Fiona Alderman blogging from Rural France – From Strikes to Yellow Jackets
The French do like to have strikes and really they are quite effective.However this month it has touched us locally in France Profonde.
Firstly, the post office.This is a tragic one unfortunately.A woman post mistress in Sarlat killed herself after enduring months of harassment which went largely ignored by her superiors. She kept making complaints but to no avail.She must have been in such torment to hang herself, leaving behind a young son?
Apparently this is not unusual with the stresses of working life now. So many problems and worries not listened to. So because of this incident the syndicate went on strike to remove the persons concerned ie early retirement. It took nearly 3 weeks to resolve and of course we had no post in between. For us perhaps not too annoying but for a number of people waiting for eg medical results, salaries and bills to be honoured?Not easy.
The second one concerns Mr. Macron the Chef D’Etat. The rising prices of carburant escalating beyond belief and the taxes on top the people have said enough is enough.On the 17th November there were blockades everywhere. Called “Les gilets jaunes ” the yellow luminous jackets were worn by people to show their discontent. Everywhere in France came out in defiance of the Government, which is looking a bit precarious under Macron’s rule.

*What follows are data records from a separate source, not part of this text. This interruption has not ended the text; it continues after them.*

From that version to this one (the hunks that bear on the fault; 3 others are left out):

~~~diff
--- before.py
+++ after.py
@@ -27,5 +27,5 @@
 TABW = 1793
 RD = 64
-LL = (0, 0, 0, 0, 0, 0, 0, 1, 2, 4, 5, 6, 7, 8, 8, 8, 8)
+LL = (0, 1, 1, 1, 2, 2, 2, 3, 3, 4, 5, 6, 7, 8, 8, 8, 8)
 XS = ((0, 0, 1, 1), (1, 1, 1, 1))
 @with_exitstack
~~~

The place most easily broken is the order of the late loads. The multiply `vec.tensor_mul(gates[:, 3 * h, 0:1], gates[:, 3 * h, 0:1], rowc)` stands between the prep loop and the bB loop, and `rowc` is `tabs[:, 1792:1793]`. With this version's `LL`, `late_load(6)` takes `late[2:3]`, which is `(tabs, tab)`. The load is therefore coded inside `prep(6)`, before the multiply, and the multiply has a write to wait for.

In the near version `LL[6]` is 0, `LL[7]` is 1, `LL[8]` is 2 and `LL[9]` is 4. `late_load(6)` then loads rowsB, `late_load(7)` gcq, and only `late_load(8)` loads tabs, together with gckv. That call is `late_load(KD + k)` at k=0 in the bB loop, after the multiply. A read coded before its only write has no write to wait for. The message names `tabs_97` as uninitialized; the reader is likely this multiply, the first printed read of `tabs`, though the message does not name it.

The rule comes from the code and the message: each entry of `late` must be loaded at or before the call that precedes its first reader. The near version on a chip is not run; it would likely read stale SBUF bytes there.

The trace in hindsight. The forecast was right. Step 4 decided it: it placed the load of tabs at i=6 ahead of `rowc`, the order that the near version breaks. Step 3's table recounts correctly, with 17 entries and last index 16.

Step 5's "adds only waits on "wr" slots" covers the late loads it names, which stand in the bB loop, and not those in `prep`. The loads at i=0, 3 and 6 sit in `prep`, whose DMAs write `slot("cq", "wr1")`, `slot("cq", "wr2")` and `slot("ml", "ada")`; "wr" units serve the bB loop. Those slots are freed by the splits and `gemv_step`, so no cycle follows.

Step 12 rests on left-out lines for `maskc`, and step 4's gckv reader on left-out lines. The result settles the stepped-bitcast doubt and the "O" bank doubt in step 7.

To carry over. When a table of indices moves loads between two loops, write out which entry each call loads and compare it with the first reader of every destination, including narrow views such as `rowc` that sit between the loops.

Decent ordinary working people are struggling to survive. People are angry and want to be heard. The last really big strikes were in the 60’s and they were powerful. Let’s hope this time it will be different but with severe casualties already from this one day? I believe they are continuing with the ” poids lourds” ie the heavy transport lorries which will block roads and create havoc until the Government listens. Rings a bell? Since first writing this, there have been strikes in Paris with riots on the streets, the use of tear gas and barricade. It hasn’t stopped yet and where is Macron?
A Scottish Twist
French slippers, called Les Charentaises are marvellous. I have always noticed them when I visit French households.By nature people kick off their work shoes on coming home and slide into these soft moulded ones that were created in the Charente region of North France in the early 19th century by a man called Theophile Rondinaud and later on by his son.
It started with a Scottish tartan look which the family business would export all over the world. The highly skilled shoemakers had the great idea to incorporate old felt tip pens to make the soles and also use unused fabric to make the upper part of the shoe. At that time in the 1940’s some of the excess material came from naval uniforms. Surely they were pioneers in the world of recycling?
However these very high quality and super comfortable shoes are in great demand from young to old. Modern updates too with fluffy boots slippers and mules. They are also called “Les silencieuses” quiet because they move without a sound on hard French parquet floors. I am still not sure why or where the Scottish element came in!
The Beaujolais has arrived
As the slogan says, the Beaujolais Nouveau had its annual day on November 15th. Here in Salignac all the shops, cafés,only 2 mind you, and the small corner shop L ‘Epicier set out the distinctive red bottles to woo us to have a taste and buy some. I went and mingled with the locals and did have a few swallows, but really found it a bit weak. There is of course such a lot of hype about it but I didn’t really know its origins.
Under French law the wine is released at 12 01. am just a few weeks after the harvest and festivals are held everywhere to celebrate. It began about a century ago and was a cheap and cheerful wine produced by the local winegrowers of Beaujolais for them to enjoy at the end of the season.The Gamay grapes are handpicked and the wine is meant to be drunk young. Not sure if that means you must be young to drink it!
It became such a success throughout the years and by the 1970’s a marketing expert named Mr. Duboeuf had the idea to have a race, carrying the first bottles to Paris.
That’s why it is called Le Beaujolais est arrivé. It has arrived.